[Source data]
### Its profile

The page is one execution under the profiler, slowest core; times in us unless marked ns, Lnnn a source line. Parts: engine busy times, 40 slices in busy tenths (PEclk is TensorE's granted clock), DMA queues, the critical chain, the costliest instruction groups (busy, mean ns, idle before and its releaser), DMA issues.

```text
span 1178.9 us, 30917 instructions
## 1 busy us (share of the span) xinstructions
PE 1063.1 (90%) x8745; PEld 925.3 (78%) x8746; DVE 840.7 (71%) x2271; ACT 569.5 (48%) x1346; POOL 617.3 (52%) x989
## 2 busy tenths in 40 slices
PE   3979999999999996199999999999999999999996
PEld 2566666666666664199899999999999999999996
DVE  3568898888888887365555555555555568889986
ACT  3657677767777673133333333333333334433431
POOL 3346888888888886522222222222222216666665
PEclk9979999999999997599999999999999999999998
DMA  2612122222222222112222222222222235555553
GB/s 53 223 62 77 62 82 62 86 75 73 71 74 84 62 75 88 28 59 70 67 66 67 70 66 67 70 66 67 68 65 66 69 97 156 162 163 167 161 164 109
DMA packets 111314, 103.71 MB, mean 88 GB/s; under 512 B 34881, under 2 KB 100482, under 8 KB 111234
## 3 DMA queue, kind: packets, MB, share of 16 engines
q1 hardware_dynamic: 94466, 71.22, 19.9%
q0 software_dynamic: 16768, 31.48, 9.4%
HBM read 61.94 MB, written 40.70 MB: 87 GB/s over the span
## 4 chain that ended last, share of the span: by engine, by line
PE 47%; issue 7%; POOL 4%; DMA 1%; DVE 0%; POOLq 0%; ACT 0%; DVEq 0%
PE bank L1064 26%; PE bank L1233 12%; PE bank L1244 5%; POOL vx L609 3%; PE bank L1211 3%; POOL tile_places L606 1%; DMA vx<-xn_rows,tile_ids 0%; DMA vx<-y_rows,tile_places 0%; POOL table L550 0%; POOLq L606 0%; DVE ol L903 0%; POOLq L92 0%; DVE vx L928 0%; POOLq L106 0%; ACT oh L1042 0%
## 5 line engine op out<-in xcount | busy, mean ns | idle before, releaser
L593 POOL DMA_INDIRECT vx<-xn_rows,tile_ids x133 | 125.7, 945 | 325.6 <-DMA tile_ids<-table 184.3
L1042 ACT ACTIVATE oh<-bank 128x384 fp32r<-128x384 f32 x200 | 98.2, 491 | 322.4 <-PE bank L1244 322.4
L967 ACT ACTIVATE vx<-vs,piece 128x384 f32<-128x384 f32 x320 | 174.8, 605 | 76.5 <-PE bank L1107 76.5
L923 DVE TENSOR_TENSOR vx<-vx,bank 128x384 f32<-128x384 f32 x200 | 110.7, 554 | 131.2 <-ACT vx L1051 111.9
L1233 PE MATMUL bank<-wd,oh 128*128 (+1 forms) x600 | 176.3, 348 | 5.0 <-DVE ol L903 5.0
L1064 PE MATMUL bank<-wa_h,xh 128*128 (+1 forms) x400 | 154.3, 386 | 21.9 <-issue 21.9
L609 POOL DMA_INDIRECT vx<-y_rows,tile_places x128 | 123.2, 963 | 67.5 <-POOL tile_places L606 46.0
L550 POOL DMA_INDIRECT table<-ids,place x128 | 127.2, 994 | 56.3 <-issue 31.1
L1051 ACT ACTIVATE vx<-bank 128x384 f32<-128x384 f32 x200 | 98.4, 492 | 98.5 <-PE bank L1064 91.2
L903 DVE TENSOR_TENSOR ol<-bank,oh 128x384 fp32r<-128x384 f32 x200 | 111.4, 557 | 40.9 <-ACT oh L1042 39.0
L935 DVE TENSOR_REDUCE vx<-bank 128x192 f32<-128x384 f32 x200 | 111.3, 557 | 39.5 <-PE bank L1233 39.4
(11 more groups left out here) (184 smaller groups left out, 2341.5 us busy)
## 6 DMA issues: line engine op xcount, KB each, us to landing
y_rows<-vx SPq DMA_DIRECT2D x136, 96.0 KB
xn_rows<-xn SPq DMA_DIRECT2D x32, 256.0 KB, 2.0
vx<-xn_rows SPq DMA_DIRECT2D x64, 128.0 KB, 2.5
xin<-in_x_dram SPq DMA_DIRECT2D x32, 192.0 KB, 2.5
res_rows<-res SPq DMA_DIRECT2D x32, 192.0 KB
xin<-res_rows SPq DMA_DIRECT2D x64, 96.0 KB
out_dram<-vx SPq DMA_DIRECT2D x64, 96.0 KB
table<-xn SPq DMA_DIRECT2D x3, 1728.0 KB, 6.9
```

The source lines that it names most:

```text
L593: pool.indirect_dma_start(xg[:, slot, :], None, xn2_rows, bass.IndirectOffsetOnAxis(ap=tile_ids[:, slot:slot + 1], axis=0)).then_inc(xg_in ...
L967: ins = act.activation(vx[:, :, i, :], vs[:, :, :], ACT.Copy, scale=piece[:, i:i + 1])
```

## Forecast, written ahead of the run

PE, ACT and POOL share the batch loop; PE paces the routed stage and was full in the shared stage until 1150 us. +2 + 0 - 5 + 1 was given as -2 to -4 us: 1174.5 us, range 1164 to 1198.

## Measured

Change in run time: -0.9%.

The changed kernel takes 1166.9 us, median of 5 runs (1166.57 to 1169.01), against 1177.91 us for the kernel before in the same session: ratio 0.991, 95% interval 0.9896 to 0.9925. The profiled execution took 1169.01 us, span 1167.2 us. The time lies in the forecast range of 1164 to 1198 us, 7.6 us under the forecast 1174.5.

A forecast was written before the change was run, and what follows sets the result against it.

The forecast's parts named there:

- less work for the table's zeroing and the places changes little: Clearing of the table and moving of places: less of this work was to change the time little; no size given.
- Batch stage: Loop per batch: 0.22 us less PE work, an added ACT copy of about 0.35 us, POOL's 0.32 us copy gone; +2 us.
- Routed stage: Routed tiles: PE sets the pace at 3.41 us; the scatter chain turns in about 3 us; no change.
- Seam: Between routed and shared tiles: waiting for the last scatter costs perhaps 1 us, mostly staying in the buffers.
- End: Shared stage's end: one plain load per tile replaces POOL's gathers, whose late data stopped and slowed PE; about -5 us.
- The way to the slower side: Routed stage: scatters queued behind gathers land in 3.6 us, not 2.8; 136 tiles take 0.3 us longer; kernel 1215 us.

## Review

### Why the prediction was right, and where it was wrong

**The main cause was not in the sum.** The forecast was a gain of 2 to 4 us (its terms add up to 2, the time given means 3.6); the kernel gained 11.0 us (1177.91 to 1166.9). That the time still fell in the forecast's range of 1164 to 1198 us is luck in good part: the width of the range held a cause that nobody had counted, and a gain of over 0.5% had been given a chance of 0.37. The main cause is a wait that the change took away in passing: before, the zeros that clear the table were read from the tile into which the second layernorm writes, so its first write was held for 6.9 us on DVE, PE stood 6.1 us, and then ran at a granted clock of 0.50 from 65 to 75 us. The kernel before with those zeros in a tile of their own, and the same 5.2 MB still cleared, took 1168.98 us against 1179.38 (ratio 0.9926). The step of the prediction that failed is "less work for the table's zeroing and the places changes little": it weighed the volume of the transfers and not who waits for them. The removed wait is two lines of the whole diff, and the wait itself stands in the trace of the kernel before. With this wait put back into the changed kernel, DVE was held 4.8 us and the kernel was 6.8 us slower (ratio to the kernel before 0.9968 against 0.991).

◆ **Exercise description**
Which lines run from the one holding "- The way to" through the end of the data? Write them out exactly, ends included, and add nothing.

◆ **Answer to the exercise**
- The way to the slower side: Routed stage: scatters queued behind gathers land in 3.6 us, not 2.8; 136 tiles take 0.3 us longer; kernel 1215 us.

## Review

### Why the prediction was right, and where it was wrong

**The main cause was not in the sum.** The forecast was a gain of 2 to 4 us (its terms add up to 2, the time given means 3.6); the kernel gained 11.0 us (1177.91 to 1166.9). That the time still fell in the forecast's range of 1164 to 1198 us is luck in good part: the width of the range held a cause that nobody had counted, and a gain of over 0.5% had been given a chance of 0.37. The main cause is a wait that the change took away in passing: before, the zeros that clear the table were read from the tile into which the second layernorm writes, so its first write was held for 6.9 us on DVE, PE stood 6.1 us, and then ran at a granted clock of 0.50 from 65 to 75 us. The kernel before with those zeros in a tile of their own, and the same 5.2 MB still cleared, took 1168.98 us against 1179.38 (ratio 0.9926). The step of the prediction that failed is "less work for the table's zeroing and the places changes little": it weighed the volume of the transfers and not who waits for them. The removed wait is two lines of the whole diff, and the wait itself stands in the trace of the kernel before. With this wait put back into the changed kernel, DVE was held 4.8 us and the kernel was 6.8 us slower (ratio to the kernel before 0.9968 against 0.991).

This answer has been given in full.